There is a copious literature supporting citicoline effect in glaucoma and more in general in neurodegenerative diseases [6, 24,25,26,27,28,29,30,31,32,33,34,35,36,37,38,39]. Such an effect was clearly demonstrated in experimental studies [37, 44,45,46] and in clinical settings as well [24,25,26,27,28,29,30,31,32,33,34,35,36,37,38,39]. Trials on glaucoma patients showed a beneficial role of citicoline in improving electrophysiology [29,30,31,32] and a possible effect on visual field changes [36]. In a recently published clinical trial, citicoline (administered as eyedrops) was found to be associated with a reduction of glaucoma progression in patients with apparently controlled IOP [36]. All these encouraging data led to the assumption that citicoline might have a neuroprotective effect as described above.

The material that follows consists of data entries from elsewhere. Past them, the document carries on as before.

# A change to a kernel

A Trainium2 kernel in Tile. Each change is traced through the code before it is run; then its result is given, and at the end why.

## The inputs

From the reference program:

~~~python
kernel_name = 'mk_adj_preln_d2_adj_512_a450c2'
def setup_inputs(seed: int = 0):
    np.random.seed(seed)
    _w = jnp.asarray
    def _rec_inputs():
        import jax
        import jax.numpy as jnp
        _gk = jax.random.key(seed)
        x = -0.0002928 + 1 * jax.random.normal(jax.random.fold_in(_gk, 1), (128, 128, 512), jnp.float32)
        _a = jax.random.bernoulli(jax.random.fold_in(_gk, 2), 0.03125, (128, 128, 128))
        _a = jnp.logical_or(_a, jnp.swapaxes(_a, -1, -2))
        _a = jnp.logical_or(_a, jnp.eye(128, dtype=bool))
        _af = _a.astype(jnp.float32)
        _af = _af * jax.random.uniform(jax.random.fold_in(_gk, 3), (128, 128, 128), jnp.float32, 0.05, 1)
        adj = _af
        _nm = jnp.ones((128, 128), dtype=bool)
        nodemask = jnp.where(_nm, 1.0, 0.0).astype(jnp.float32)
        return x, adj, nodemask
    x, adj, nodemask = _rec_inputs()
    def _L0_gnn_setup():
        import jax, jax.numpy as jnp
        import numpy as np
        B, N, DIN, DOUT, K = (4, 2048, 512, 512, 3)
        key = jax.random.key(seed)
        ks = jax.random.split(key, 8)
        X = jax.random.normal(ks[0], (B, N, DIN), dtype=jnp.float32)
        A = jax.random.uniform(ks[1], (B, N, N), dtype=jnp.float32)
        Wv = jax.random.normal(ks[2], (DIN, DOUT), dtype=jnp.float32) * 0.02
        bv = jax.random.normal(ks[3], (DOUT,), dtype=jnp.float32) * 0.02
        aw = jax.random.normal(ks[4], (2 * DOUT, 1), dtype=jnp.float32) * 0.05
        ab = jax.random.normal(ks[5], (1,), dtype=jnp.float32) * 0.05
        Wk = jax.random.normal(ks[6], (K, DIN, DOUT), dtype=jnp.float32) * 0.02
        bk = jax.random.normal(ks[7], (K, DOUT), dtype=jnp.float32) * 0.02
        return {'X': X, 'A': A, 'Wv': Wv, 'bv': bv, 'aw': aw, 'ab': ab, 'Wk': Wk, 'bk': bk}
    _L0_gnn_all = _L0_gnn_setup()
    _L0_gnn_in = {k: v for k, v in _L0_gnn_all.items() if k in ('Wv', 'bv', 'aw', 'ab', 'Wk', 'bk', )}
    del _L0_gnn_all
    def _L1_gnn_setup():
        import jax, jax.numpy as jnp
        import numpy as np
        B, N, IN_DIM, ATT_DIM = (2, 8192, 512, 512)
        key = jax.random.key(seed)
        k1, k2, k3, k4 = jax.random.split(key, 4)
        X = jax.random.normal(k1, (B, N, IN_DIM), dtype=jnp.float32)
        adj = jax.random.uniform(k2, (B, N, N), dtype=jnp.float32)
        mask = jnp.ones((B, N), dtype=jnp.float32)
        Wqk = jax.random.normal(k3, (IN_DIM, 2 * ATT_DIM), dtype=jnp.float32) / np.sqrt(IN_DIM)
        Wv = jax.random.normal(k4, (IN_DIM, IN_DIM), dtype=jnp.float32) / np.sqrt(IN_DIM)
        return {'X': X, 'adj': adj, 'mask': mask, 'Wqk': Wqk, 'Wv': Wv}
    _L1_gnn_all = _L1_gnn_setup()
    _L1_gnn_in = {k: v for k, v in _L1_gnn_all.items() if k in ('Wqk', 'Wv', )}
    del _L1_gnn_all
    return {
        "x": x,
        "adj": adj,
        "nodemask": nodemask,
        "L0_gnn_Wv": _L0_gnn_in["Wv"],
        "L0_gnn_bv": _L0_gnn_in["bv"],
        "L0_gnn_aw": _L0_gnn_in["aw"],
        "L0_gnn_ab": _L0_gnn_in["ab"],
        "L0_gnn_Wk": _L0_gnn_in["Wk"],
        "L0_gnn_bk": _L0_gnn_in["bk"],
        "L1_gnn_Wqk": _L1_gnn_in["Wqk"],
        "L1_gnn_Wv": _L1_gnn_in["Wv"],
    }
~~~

Clinical data on a number of neurodegenerative diseases like Parkinson’s disease, senile and vascular dementia, and stroke seem to confirm experimental observations [35]. Several studies have investigated the effect of citicoline on vision [6, 29,30,31,32,33,34,35,36]. This action would be probably mediated by the stimulation of the dopaminergic system in the visual pathways: citicoline was found to improve visual acuity, visual evoked responses, and contrast sensitivity in glaucoma [29,30,31,32], amblyopia [47,48,49], and in non-arteritic ischemic optic neuropathy [50, 51].

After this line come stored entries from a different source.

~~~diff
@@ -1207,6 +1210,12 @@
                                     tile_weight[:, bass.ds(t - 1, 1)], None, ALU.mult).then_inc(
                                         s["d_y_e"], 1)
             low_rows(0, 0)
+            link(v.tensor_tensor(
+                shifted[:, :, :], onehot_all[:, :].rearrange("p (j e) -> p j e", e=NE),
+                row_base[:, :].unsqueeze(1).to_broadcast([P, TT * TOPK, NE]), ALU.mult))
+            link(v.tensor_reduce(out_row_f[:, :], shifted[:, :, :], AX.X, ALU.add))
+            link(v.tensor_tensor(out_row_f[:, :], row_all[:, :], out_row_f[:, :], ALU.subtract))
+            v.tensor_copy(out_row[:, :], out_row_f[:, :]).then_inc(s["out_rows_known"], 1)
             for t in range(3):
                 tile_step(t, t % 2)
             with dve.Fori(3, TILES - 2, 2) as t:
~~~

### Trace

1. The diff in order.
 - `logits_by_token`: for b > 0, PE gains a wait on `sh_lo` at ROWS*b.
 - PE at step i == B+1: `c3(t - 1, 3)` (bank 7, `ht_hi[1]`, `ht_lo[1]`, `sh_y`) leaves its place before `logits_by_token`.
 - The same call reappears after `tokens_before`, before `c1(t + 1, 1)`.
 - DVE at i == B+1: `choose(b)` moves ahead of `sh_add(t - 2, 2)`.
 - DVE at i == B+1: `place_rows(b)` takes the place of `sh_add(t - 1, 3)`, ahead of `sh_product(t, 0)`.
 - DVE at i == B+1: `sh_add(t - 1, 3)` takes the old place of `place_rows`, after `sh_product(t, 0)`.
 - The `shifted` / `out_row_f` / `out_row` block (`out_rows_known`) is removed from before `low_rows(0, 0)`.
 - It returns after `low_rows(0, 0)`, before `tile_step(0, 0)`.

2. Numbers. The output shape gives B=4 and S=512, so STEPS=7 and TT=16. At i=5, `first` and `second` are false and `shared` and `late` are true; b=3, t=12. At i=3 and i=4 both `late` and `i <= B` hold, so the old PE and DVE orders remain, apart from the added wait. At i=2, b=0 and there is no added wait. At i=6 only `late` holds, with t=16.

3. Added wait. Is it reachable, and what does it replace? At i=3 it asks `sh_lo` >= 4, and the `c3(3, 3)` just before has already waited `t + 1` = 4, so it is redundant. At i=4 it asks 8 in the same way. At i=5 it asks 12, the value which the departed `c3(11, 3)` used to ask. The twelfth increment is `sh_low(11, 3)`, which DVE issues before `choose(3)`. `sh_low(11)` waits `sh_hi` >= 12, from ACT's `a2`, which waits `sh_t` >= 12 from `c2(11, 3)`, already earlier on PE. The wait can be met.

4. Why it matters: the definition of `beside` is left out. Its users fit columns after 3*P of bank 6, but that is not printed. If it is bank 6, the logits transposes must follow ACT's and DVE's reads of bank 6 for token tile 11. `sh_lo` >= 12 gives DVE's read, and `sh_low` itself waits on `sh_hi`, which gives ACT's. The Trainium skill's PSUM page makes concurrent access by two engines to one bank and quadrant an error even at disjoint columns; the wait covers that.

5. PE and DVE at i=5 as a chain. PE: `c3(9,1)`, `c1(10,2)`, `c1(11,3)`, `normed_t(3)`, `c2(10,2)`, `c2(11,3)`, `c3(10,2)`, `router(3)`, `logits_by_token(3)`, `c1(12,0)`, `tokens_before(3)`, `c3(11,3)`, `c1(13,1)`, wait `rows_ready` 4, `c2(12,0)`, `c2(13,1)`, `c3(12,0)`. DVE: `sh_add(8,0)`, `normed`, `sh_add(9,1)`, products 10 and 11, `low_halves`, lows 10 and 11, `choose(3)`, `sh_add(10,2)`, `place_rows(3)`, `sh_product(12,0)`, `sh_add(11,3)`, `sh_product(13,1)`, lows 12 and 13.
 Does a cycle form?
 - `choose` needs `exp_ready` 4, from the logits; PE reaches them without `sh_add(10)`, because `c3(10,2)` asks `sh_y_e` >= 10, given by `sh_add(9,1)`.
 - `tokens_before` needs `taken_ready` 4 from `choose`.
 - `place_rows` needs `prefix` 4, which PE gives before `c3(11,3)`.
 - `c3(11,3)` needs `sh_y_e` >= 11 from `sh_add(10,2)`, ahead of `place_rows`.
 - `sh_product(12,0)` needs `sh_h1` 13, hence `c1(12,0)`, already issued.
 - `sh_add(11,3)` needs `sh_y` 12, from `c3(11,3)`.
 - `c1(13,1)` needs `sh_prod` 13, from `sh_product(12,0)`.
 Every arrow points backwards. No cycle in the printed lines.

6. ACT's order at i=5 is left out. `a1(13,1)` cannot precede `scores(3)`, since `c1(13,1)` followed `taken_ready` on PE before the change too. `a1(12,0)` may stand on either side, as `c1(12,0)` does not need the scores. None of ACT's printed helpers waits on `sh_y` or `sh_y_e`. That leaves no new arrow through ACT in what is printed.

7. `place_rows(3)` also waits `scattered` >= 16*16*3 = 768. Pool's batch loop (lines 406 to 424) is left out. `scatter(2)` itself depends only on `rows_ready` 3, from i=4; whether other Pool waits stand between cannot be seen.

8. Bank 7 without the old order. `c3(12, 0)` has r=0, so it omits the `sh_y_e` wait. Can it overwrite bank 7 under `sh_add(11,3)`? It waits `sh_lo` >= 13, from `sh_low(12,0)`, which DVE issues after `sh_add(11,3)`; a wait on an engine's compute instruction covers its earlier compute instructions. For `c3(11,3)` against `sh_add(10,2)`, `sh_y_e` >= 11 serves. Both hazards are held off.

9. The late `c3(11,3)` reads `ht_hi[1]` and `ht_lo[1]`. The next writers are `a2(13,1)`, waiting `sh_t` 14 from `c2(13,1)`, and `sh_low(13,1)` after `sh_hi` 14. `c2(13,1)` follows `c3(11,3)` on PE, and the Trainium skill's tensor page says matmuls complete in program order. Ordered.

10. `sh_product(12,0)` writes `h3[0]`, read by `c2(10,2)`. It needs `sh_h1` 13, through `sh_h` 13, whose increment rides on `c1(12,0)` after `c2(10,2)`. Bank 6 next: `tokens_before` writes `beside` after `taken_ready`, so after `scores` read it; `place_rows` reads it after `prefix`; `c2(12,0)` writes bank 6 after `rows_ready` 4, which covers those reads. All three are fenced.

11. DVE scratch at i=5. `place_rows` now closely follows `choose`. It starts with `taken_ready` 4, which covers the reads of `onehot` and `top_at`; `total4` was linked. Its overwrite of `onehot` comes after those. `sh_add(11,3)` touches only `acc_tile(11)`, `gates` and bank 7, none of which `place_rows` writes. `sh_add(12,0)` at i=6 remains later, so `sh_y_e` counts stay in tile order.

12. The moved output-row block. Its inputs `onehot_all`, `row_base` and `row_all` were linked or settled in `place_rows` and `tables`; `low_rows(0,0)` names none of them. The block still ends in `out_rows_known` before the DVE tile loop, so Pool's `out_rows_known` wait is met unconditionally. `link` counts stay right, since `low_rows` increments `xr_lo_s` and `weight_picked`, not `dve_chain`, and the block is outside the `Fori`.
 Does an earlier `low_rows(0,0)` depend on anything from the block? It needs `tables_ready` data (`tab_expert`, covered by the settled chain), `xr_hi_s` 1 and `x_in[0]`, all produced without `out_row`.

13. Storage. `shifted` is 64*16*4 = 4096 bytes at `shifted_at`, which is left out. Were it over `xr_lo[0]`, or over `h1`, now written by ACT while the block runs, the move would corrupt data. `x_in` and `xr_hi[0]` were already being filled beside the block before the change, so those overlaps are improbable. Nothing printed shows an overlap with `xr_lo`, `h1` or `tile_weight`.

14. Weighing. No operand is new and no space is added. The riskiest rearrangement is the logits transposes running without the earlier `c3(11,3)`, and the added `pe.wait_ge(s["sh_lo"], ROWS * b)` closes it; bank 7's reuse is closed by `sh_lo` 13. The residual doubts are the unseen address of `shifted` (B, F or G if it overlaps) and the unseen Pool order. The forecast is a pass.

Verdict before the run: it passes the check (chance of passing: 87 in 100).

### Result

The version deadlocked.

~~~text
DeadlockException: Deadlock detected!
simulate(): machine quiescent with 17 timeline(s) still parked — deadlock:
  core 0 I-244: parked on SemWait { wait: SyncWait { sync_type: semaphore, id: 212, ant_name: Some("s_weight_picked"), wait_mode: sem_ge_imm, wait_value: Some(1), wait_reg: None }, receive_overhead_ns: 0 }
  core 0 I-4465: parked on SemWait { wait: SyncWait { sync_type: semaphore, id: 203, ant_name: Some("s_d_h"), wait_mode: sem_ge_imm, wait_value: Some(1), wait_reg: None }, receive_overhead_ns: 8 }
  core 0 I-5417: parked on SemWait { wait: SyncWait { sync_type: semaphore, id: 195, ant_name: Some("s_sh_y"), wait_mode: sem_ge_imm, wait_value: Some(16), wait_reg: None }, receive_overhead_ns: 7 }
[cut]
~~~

The findings of our trial confirm the effect of citicoline as a neuroenhancer as the short duration of the study did not allow to show any significant disease change. Data on visual field confirm that no progression occurred in the 9-month follow-up time. The “good IOP control” (i.e., 13 mmHg on average in both groups) reinforces the likelihood of a lack of progression in these patients. In fact, differently from what could be observed in another trial, this sample was not selected based on glaucoma progression despite IOP control [36]. The effect of citicoline decreased after the switch to placebo. This finding seems to confirm the observations of Parisi et al. who could show an improvement in the electrophysiological function of the retina in glaucoma patients with an effect clearly measurable after 4 months of treatment that, however, regressed to normality after citicoline was stopped. The authors tried to interpret their findings suggesting a neuro-enhancer action of the molecule [32].

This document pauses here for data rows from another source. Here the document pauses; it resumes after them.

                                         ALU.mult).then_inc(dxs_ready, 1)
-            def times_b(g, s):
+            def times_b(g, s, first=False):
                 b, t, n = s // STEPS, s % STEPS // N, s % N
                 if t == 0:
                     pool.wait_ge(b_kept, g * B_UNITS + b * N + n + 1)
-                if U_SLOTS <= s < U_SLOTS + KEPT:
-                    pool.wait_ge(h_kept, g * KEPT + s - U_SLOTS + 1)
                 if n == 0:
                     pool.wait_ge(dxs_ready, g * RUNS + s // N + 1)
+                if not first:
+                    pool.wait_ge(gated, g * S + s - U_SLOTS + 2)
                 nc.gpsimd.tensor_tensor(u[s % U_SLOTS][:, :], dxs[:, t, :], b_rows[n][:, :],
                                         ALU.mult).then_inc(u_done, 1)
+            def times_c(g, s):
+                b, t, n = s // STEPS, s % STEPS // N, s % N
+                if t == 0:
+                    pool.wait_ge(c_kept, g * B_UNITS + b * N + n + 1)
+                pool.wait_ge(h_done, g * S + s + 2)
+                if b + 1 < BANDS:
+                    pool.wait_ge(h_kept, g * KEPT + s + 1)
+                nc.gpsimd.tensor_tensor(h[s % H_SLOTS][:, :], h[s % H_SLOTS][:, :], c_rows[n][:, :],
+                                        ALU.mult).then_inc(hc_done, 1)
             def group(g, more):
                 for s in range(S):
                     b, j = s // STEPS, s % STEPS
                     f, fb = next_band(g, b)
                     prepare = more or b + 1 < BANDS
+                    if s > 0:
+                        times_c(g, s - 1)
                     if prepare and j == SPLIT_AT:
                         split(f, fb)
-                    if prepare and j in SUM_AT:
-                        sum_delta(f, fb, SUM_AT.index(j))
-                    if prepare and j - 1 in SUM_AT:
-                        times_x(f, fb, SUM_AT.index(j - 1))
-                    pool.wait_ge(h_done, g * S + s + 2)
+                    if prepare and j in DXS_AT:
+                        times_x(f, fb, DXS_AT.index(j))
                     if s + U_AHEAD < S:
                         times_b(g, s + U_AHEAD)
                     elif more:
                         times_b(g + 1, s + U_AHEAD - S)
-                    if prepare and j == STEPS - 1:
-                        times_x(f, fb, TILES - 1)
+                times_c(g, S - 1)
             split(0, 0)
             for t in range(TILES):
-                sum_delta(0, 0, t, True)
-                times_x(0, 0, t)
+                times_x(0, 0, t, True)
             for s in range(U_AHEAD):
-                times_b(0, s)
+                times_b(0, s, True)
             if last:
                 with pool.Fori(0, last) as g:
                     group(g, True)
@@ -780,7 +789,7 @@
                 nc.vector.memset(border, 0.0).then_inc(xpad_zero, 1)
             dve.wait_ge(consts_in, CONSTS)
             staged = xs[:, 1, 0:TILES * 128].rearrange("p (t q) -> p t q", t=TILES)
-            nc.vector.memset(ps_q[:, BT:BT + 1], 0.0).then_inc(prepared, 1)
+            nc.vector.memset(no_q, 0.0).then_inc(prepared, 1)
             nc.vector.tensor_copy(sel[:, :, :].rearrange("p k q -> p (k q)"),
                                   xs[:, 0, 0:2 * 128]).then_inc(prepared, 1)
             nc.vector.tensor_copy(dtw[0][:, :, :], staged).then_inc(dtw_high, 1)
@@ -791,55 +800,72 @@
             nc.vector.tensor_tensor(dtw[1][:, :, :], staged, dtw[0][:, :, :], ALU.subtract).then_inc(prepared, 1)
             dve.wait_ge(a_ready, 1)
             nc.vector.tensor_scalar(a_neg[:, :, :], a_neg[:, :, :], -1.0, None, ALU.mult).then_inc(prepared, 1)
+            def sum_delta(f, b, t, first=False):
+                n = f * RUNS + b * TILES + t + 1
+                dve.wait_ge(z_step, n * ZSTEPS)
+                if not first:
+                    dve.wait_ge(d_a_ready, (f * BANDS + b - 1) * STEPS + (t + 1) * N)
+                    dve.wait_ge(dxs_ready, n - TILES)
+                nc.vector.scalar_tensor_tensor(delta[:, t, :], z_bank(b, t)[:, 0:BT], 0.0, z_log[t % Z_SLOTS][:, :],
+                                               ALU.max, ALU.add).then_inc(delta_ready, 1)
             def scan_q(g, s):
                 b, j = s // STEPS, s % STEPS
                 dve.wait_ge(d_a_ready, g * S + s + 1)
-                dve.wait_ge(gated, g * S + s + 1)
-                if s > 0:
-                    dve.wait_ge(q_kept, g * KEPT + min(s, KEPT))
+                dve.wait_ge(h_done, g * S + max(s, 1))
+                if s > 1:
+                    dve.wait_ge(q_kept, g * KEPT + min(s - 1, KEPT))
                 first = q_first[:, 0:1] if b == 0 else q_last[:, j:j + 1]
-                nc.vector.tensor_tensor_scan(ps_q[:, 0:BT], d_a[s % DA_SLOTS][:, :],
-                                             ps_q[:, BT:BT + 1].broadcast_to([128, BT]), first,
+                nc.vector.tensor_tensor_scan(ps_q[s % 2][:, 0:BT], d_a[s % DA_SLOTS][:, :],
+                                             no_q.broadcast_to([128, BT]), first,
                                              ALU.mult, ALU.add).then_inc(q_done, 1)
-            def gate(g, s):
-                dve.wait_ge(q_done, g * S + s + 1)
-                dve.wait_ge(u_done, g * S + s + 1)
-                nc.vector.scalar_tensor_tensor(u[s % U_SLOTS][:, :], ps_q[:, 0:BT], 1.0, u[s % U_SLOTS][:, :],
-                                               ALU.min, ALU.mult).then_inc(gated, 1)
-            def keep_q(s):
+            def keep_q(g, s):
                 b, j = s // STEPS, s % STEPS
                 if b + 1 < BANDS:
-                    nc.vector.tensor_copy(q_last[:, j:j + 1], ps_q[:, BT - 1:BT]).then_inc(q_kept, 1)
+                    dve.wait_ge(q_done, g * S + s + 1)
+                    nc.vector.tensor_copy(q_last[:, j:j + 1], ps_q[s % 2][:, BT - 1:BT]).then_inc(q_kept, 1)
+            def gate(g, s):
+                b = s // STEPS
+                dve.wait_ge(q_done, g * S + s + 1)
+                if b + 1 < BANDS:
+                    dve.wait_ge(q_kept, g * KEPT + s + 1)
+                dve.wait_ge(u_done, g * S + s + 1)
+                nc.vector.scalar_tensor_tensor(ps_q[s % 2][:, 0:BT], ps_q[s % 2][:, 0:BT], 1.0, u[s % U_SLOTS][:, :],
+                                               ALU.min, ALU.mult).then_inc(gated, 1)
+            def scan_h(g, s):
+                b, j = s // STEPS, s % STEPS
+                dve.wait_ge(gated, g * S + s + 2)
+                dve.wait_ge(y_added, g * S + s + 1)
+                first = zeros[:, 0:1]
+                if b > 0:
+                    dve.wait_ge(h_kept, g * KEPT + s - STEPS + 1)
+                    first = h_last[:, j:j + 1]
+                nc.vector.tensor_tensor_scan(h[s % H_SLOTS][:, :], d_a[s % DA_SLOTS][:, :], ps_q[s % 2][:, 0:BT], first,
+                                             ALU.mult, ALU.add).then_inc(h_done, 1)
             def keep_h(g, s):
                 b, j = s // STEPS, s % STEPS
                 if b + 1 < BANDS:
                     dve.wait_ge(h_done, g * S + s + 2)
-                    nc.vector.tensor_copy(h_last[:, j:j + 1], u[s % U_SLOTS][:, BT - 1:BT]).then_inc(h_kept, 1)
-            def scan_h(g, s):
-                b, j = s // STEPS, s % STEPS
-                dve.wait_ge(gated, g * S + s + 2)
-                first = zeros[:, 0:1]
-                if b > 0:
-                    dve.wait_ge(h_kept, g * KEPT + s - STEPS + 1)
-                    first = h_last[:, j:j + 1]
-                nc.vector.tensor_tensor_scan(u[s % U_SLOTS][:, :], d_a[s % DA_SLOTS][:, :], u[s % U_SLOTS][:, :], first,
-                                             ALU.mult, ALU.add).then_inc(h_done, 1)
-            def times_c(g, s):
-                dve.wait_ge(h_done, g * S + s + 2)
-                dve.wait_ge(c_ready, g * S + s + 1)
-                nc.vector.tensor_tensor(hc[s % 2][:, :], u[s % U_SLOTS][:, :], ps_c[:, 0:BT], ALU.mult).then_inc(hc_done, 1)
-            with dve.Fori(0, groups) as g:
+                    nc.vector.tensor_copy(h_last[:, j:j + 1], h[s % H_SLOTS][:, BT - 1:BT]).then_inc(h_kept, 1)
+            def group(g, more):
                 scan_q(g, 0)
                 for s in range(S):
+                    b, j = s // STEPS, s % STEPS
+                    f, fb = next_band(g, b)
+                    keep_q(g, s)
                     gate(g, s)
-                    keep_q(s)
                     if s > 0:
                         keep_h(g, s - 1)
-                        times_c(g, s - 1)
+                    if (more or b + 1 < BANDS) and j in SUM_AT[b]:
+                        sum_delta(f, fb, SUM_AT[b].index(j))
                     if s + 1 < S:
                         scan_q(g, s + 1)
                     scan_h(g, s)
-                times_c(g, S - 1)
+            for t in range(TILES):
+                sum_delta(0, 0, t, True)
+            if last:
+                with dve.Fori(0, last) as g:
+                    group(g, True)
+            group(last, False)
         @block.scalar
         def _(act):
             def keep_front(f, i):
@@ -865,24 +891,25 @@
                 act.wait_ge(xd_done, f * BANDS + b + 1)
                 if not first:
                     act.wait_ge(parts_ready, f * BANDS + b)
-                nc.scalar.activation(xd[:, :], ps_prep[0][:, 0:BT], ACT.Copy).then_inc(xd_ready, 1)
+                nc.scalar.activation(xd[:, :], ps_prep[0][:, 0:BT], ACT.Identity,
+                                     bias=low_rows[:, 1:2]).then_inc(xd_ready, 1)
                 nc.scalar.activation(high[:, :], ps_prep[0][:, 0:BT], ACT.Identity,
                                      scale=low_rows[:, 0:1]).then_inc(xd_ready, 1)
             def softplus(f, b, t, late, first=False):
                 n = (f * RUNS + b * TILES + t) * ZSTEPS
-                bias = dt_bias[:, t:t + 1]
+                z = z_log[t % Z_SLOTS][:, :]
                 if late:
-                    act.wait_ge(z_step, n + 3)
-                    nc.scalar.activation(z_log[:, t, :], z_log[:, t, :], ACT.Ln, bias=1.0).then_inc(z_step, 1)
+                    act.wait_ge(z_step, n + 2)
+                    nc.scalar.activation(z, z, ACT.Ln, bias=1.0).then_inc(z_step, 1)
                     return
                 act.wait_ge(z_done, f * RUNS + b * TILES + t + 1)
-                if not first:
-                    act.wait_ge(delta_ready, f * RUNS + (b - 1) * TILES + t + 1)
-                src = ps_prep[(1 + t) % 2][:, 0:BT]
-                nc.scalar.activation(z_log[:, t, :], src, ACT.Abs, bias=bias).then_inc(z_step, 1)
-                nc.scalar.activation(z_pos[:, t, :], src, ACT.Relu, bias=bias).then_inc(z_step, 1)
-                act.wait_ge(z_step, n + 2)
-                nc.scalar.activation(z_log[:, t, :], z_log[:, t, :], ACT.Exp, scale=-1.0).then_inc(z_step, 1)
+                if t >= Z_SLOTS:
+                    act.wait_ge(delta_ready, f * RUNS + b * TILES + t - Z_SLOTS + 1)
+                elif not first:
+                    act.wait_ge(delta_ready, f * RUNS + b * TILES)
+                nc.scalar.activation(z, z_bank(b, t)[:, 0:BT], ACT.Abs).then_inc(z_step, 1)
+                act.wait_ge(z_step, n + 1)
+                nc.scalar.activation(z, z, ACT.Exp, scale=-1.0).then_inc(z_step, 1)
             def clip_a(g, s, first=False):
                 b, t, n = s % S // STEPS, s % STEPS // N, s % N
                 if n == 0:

Among study limitations, it is worth mentioning the reduced sample size of the study. Of the 220 patients that were planned, only 155 were finally enrolled. The drop-out rate was low (5%), less than predicted, despite the trial period fell completely into “pandemic time.” Average values of composite score in the 2 arms showed that overall quality of life was rather good, similar to the one observed in other clinical trials including patients with moderate glaucoma. It is possible that the reduced statistical power of the study did not allow to find differences in secondary outcomes between citicoline and placebo; and the same comment holds for subscales analyses. Another possible limitation is the lack a of wash-out period between the 2 cross-over phases. We do not think it has had a meaningful impact on our results, as confirmed by the lack of significant differences between the 6-month and 9-month time-points. However, any potential carry-over effect would have acted to dilute the difference between the two arms after the switch, potentially reducing the chances of detecting a significant change from baseline, but this was not the case.

To conclude, this trial supports the effect of citicoline oral solution on improving the vision related quality of life, measured by the VFQ-25, with no positive or negative impact on the general quality of life, measured by the SF-36. The VFQ-25 composite score at baseline was generally high, making harder to show an impact of glaucoma on quality of life in the study population. Future investigations should focus on the recruitment of participants with more advanced bilateral VF damage, in whom a compromised quality of life can be more likely observed.